Почти все люди, с которыми мне суждено было увидеться более, нежели один раз, и которые тем или иным способом узнавали о моём прошлом, непременно задавали в том или ином варианте один и тот же вопрос, ответа на который я никогда раньше не знал, да и сейчас не знаю: "Страшно?"

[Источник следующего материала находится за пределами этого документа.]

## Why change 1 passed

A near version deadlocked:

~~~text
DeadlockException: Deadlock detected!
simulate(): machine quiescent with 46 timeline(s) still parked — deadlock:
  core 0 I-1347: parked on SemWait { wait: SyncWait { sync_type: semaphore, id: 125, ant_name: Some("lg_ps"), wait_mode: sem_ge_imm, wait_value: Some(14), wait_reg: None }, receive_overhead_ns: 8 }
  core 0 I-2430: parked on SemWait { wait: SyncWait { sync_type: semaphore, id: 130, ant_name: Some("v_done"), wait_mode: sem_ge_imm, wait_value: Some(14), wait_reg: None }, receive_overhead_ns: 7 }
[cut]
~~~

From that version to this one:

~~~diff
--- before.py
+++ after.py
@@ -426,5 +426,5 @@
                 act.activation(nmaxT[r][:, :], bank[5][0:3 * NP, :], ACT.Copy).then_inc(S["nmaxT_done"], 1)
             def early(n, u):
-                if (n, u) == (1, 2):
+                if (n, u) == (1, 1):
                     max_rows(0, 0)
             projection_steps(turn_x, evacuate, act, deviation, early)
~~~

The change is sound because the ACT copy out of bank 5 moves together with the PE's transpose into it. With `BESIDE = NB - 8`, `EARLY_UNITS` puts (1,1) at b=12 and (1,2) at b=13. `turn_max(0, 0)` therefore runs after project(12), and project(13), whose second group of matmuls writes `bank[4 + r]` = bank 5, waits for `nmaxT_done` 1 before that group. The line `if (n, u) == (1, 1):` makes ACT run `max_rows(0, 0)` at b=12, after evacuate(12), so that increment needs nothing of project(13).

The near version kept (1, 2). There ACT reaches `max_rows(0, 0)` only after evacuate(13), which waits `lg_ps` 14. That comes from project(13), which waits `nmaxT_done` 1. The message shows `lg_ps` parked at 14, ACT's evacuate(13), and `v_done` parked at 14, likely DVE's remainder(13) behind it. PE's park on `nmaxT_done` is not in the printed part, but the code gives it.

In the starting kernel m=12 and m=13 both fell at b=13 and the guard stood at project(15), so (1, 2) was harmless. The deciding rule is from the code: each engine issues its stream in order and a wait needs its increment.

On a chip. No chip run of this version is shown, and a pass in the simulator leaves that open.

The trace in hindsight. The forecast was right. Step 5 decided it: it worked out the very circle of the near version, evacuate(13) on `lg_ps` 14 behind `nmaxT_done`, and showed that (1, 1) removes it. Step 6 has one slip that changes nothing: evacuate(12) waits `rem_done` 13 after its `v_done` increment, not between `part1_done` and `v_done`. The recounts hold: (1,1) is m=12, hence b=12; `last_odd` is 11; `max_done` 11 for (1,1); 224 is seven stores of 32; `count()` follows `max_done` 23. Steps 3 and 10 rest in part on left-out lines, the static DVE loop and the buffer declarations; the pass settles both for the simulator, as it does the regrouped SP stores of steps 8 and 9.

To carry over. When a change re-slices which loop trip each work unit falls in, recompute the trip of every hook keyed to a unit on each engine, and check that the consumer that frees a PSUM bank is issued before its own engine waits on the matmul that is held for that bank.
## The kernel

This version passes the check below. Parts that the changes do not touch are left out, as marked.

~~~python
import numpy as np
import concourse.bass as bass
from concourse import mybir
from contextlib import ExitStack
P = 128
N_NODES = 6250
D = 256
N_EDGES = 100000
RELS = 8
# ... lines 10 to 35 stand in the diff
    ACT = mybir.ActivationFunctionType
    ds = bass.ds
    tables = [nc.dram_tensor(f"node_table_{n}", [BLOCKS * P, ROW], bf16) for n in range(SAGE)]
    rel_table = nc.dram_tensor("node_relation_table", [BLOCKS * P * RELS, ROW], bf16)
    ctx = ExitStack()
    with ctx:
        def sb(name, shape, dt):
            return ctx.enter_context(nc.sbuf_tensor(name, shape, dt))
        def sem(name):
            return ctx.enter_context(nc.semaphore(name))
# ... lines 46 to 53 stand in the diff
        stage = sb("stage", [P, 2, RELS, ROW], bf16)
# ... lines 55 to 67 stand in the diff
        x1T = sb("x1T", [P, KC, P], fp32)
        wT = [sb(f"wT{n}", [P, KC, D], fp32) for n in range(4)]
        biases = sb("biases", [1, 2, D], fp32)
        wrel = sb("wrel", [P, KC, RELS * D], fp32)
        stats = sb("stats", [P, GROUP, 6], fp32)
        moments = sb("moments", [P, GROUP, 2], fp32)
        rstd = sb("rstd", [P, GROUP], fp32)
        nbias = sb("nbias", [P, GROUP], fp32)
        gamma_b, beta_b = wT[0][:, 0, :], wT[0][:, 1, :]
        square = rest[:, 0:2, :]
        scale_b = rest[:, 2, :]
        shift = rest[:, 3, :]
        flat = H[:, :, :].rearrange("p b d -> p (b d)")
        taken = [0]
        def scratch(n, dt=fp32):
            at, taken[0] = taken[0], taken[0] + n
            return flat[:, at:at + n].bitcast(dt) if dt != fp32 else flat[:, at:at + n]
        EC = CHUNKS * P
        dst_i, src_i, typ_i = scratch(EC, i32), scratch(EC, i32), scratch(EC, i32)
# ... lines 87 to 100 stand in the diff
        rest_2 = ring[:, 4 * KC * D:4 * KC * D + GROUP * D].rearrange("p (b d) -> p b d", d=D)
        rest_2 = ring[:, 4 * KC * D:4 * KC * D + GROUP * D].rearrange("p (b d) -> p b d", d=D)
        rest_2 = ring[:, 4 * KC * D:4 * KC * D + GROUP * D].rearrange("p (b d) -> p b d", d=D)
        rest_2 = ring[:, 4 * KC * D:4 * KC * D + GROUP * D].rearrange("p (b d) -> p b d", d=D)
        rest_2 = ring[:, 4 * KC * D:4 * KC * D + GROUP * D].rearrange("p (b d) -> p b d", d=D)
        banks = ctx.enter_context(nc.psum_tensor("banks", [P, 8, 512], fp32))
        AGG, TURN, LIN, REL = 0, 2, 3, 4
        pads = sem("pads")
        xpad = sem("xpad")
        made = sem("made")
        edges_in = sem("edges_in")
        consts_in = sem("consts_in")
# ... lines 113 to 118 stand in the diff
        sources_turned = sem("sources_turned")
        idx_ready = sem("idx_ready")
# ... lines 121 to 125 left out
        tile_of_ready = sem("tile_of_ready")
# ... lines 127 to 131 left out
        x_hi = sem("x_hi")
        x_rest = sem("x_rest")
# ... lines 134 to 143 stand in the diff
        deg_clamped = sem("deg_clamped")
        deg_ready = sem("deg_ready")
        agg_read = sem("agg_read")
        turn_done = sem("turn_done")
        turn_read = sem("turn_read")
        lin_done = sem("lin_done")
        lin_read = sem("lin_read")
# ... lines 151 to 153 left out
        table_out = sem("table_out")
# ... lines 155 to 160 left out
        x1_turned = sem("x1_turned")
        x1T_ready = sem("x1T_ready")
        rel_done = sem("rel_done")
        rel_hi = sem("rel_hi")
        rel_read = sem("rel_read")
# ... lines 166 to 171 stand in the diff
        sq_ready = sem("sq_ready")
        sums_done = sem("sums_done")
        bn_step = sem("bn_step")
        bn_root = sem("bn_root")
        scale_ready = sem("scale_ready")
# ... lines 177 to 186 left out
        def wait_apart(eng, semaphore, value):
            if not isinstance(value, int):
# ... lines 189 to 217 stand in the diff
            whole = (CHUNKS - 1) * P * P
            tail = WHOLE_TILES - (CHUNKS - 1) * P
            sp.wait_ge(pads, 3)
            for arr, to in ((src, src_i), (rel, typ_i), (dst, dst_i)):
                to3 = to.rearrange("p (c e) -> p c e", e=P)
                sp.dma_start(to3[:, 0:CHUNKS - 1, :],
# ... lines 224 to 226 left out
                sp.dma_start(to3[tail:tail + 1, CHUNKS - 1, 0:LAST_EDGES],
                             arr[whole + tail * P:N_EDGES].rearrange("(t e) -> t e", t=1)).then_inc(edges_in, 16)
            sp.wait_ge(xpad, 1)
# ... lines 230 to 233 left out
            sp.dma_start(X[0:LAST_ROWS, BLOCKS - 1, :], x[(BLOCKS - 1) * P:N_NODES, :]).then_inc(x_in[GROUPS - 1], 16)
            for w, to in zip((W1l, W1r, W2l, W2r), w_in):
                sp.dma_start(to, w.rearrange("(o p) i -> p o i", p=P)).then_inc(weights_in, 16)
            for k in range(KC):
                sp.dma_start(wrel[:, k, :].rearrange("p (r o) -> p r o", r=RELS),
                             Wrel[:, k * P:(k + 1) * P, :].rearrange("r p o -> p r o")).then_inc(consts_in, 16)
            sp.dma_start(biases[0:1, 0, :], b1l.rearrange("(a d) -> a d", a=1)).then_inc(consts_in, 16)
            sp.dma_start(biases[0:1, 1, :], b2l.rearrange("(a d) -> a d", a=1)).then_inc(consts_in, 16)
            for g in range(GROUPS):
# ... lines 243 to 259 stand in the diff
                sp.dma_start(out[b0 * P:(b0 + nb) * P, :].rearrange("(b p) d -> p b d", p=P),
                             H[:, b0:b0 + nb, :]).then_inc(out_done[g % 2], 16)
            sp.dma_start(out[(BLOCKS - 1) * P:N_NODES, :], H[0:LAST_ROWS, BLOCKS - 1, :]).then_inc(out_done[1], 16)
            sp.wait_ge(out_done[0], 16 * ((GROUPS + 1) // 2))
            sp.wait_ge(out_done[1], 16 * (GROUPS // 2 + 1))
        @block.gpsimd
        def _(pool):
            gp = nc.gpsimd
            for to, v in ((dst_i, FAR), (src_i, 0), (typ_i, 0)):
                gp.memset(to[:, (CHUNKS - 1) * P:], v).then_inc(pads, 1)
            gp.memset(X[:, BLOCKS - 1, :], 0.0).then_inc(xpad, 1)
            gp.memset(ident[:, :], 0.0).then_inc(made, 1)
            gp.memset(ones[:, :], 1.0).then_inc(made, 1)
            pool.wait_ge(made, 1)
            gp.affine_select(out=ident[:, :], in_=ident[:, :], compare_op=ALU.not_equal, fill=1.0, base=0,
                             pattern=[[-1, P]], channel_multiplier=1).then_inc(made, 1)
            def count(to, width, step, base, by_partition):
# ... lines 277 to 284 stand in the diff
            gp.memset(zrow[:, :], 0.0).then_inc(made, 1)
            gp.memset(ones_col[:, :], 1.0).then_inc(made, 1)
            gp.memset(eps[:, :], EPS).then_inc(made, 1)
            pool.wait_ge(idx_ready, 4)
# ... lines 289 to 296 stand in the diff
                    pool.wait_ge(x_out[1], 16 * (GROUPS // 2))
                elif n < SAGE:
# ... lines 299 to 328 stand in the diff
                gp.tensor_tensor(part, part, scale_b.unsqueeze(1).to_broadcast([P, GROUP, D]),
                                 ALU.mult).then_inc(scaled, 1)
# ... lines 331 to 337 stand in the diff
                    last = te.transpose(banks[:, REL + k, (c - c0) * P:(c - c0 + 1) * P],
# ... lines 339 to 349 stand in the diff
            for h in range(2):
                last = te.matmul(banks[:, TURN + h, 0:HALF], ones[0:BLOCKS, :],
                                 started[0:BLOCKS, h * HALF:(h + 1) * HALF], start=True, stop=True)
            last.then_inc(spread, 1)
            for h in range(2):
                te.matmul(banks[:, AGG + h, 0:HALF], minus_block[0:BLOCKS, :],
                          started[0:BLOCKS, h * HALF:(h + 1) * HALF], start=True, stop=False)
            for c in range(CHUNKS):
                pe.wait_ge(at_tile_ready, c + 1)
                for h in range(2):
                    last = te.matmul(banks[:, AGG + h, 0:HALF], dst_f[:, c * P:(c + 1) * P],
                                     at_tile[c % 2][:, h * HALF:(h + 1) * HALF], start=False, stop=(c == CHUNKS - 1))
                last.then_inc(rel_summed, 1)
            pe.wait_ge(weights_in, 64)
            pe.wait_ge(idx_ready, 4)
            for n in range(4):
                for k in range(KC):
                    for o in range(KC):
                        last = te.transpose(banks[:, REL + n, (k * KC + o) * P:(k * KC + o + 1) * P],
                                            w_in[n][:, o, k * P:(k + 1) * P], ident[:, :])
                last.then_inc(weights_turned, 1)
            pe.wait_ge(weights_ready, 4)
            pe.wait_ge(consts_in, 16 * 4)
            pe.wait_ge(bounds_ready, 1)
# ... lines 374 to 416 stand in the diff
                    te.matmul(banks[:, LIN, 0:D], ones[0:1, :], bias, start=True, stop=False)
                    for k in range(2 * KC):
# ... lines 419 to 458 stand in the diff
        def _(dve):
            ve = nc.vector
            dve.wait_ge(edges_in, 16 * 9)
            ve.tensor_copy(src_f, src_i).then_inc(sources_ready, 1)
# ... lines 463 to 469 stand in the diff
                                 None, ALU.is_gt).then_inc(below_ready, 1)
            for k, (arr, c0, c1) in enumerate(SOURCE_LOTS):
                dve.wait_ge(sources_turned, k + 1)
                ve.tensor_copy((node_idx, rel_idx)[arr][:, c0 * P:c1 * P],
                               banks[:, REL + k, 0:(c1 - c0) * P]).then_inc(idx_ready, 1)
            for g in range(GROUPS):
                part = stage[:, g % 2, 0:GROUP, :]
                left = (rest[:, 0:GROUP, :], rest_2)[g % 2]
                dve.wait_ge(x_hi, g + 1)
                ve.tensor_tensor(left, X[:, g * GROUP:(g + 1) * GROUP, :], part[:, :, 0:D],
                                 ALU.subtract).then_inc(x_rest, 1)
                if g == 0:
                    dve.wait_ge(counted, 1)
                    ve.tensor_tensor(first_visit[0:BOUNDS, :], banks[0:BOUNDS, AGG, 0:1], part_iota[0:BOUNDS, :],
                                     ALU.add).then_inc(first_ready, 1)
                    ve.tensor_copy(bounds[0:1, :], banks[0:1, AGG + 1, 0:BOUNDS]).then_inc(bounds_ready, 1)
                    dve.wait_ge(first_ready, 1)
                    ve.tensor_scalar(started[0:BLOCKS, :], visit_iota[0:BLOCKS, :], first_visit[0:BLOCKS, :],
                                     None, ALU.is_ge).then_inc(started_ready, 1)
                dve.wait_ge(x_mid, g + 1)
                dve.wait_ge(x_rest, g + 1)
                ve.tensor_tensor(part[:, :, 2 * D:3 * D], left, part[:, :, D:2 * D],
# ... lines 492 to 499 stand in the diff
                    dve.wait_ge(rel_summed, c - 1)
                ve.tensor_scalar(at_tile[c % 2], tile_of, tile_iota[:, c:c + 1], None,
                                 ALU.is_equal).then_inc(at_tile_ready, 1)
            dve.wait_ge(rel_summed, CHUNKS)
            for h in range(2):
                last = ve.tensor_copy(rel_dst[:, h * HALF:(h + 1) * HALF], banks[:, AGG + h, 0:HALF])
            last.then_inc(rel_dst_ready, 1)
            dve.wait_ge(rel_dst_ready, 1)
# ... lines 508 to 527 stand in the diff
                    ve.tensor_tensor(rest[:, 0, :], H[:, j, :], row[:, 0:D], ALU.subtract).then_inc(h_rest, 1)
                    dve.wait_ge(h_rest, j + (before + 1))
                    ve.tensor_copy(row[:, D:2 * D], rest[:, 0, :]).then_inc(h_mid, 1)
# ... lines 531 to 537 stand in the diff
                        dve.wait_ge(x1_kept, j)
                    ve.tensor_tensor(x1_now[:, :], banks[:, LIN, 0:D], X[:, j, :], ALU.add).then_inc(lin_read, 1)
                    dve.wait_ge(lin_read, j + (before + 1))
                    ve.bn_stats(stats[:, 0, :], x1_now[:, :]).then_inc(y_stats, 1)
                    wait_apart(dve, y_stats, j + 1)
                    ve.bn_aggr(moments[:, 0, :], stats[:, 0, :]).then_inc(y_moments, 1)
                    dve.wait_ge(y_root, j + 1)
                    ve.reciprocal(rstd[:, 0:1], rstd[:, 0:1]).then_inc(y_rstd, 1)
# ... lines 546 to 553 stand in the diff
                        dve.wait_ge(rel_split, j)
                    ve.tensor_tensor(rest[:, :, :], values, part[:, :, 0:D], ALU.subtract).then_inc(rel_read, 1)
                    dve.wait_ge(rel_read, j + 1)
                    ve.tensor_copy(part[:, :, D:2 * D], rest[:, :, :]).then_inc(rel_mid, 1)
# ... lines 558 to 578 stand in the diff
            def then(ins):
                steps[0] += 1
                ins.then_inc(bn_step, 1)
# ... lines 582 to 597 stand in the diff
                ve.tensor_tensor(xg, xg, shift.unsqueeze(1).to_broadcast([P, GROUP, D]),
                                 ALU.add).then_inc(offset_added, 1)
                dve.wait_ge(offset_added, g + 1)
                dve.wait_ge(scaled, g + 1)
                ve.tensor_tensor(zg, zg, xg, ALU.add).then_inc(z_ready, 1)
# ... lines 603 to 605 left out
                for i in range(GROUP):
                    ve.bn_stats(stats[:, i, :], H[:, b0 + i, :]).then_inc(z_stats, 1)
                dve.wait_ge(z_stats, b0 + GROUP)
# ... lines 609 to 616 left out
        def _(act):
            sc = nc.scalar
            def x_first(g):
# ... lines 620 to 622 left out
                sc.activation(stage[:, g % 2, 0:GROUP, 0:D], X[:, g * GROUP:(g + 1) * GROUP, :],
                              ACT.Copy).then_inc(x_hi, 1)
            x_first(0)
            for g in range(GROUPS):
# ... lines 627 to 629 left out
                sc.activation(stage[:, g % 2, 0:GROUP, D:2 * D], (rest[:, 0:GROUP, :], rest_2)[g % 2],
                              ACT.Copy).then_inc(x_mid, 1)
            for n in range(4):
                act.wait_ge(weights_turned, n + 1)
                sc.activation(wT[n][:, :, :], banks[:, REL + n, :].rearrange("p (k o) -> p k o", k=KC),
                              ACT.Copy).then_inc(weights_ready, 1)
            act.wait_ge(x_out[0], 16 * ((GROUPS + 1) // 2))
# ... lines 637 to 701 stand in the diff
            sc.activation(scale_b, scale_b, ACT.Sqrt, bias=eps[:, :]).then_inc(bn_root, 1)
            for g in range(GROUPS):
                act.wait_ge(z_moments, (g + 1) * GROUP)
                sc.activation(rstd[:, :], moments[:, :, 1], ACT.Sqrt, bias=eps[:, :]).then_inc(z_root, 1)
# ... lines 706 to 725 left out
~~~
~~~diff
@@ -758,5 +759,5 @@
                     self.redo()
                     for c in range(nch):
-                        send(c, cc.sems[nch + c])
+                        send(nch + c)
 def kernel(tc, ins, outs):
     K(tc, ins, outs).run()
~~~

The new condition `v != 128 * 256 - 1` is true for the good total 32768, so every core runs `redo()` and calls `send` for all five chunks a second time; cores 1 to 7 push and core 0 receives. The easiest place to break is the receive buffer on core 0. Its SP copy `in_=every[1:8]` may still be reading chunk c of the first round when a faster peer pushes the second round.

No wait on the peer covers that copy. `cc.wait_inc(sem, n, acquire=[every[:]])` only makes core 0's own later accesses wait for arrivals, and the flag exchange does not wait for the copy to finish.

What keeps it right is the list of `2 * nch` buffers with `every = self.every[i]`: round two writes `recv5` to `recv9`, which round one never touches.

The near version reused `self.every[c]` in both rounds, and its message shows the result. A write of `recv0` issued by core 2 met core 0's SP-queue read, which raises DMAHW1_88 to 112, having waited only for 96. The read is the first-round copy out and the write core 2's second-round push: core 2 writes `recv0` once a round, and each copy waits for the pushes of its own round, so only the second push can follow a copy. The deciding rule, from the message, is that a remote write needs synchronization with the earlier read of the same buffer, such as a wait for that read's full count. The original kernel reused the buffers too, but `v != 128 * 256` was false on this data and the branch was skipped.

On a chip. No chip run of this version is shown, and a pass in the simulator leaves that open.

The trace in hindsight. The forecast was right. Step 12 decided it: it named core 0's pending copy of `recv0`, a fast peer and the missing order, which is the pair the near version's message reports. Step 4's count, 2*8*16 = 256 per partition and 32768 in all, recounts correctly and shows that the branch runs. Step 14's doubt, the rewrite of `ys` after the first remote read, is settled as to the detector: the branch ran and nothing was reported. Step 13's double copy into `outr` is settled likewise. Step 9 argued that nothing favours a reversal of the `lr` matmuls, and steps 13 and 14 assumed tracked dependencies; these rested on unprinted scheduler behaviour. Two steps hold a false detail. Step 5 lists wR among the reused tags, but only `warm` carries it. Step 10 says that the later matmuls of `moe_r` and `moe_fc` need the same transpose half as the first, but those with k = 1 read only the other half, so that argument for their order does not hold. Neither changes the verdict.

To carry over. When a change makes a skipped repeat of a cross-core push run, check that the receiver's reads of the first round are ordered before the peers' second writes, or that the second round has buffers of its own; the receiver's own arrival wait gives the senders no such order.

Девочки и мальчики, девушки и юноши, женщины и мужчины... Тем, кто не знал, что такое война, спрашивая, смотрели прямо на меня и ждали реакции. По их мнению, реагируя на этот вопрос, человек должен непременно вздрогнуть, опустить голову и тем не менее мужественно сказать: "Нисколько! Ни капельки! Ерунда!"

Зачем,
Скажите мне, зачем
Той сети
Нити так крепки?
Совсем,
Не разорвать совсем,
Да и
Неловко. Не с руки.

А я никогда не знал, и сейчас не знаю, что им отвечать. Ведь в их понимании война - это свист пуль над головой, цепи трассеров, красивых своими огнями в ночи, рёв подствольников и тяжёлое уханье орудий; команды "Вперёд!" и "Руки вверх!", злые крики "Аллах акбар!" и клянчащие лепетания "Гитлер капут!" стоящих на коленках с поднятыми руками "духов". В их понимании война - это когда несколько человек в камуфляже и разгрузках с озорными огоньками в глазах весело бегают по "зелёнке", выискивая отбившиеся от обычной, мирной жизни некие аморфные бандформирования, которые г-н Путин недомочил в сортире; блок-посты на дорогах, усиленные парой-тройкой единиц бронетехники и спрятавшимися за ближайшим сараем звеном "вертушек"...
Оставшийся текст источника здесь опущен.